Firing up the immune system

By Gordon Levett

In Livestock8 Minutes
Like young children, in the first four months of a lamb’s life they have to have worm challenges to fully activate their immune responses.

About 20 years ago, I was discussing aspects of breeds of sheep with the worm-resistant trait with Dr John McEwan of Invermay AgResearch Centre near Dunedin. He surprised me when he said one day scientists would find the gene involved in worm resistance.

I commented that when this gene was found, it would mean the end of my work. He assured me that would not be the case.

I assumed we were talking about just one gene. Some 10 or so years later, talking on the same subject with Dr Jon Hickford of Lincoln University, he said there are many genes in the immune system involved in providing immunity to worm challenges.

Bearing in mind the previous conversation with Dr McEwan, I asked was it two or three? He said, maybe 10 and up to 20, and added, and some we may never find. Some of these genes may have other functions outside the immune system, he said.

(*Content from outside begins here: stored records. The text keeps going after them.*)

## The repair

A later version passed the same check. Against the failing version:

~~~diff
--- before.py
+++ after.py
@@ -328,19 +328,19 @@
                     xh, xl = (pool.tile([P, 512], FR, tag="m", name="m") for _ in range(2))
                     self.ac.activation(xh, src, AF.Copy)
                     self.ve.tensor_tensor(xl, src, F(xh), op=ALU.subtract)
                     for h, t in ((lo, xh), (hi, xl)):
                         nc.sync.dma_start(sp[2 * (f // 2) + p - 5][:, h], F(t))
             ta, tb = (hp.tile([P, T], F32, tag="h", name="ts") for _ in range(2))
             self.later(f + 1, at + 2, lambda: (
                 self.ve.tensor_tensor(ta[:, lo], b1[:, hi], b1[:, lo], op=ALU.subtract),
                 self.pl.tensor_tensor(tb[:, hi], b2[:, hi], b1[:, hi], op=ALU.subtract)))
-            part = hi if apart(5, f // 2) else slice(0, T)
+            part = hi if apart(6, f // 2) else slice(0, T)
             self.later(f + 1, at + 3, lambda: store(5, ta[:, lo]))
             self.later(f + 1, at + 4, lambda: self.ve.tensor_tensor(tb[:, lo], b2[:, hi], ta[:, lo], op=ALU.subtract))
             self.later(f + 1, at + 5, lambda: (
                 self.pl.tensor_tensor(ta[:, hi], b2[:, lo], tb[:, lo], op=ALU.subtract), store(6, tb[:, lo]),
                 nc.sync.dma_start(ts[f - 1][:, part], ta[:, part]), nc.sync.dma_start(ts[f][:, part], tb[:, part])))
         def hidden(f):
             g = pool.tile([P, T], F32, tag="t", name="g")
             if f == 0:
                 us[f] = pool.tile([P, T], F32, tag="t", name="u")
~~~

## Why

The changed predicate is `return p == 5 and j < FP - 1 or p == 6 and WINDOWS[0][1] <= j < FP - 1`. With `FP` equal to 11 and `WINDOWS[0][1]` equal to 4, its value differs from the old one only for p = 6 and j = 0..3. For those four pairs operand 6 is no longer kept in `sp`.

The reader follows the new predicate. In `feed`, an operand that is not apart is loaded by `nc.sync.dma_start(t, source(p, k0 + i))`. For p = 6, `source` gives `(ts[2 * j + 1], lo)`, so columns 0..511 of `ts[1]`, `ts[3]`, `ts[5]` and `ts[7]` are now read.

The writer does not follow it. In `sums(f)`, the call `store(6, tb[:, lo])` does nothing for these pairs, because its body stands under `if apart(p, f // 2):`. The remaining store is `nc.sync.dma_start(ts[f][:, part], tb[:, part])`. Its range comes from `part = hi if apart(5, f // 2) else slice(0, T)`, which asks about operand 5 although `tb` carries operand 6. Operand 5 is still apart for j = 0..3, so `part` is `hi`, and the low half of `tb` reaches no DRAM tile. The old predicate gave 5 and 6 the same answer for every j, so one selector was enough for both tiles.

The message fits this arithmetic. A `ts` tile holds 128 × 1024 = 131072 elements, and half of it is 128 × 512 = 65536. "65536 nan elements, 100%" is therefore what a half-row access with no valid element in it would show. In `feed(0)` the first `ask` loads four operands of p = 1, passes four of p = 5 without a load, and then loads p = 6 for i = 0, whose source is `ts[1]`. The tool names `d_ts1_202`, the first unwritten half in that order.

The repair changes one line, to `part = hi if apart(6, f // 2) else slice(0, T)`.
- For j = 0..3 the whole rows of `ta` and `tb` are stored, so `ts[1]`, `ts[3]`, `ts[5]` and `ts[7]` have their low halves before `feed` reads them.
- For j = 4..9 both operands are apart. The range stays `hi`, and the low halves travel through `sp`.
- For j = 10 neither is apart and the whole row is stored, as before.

So what appeared to be a simple matter of finding the gene involved, on further research, the immune system was found to be much more complex.


In all living species genetic variation enables all to adapt to environmental changes, be it climate change, or the dominance of a species. This genetic variation has enabled humans to “reprogramme” domestic animals to produce more of what they need in food; trees that produce superior timber; plants that provide better fruits, vegetables and grains. This same cornerstone of nature has enabled worms to evolve to become immune to chemicals designed to kill them.

The immune system also has genetic variation in its DNA that enables it to adapt to environmental changes. Selective breeding will shorten the time for the immune system to adjust. The bigger the change, the longer it takes to adjust.

Scientists and farmers have concentrated on improving the productivity of farm animals and have been very successful. But the importance of the immune system has been generally ignored. I find this strange because it is the key to good health and longevity.

The immune system can be slow in recognising and meeting disease and parasite challenges; it can be weak and fail to control them. Or it can quickly recognise and aggressively meet and overcome these challenges to forestall damage. This is genetic variation.

Breeding for worm resistance

The only way to breed for a more aggressive immune response that I know of, is to breed for worm or disease resistance like foot diseases and pneumonia. Probably breeding for worm resistance is the best option.

Counting worm egg numbers in a gram of dung gives a reasonable assessment of worm levels. Selecting a low faecal egg count (FEC)   ram by the best sire for the lowest average FEC in his progeny, is a good first step. Mating this select ram with the daughters of another sire of progeny that also had an average low FEC will be a good second progressive step.

The more sires used, the better. I usually used 10 or 12 sires. Using three to four sires would slow progress, and small breeders breeding for this trait need to pool their resources to make more progress. Progress starting from scratch will be slow, especially if selecting for other traits which we have to do to have a saleable product.

It took me 34 years to breed sheep that have a moderate to high resistance to worm challenges, with most never requiring a drench, in a region of high Barber’s Pole worm challenge, with FEC averaging 4000 and over.

One key aspect of the immune system is that it is a fluctuating force with ebbs and flows. Good nutrition is essential for maintaining high immune responses. Times of low nutrition, as in a drought, a weakened immune system opens the door of opportunity for parasites and diseases. One of my father’s sayings was “skinny sheep breed lice”.

Play in the dirt

In a trial with children in England several years ago, it was found that the first three years of a child’s life determined the lifelong strength of the immune system. Dr Hickford knew this when he told me he had said to his wife their young children must play in the dirt at least twice a week.

Sadly farmers have had mixed messages on drenching over many years. Drench every four weeks. Leave some lambs undrenched to ensure the survival of the weakest worms. Now for my take on all of this. Early drenching of lambs is a big mistake.

Like young children, in the first four months of a lamb’s life they have to have worm challenges to fully activate their immune responses. Their immune systems are like a laid fire, ready to be ignited. In three or four weeks lambs will be nibbling grass and ingesting worm larvae. This will ignite the immune system like a match to fire.

Removing the worm challenge by drenching results in a pause in immune development. Another surge in immune responses will commence when worm numbers again increase.

Like a fire, the immune system needs to be stoked. Continual challenges from diseases and parasites will ensure a vigorous response. Worm challenges are not great up to the middle of January, with the exception of nematodirus which is a problem in spring in colder regions. So lamb’s immune systems should be able to handle worm challenges until after weaning in most regions.

Lambs destined for the works may need more drenching. With ewe lambs, destined for the breeding flock, I would leave the best undrenched, run them separately or mark the drenched lambs.

When drenching ceases, the lambs with the least drenches could be top candidates for the breeding flock. Where the Barbers’ Pole worm is dominant, more attention is needed as lambs can die while in prime condition.

Bear in mind that the opinions expressed are based on experience and close scrutiny of 34 years of data, rather than the results of scientific trials.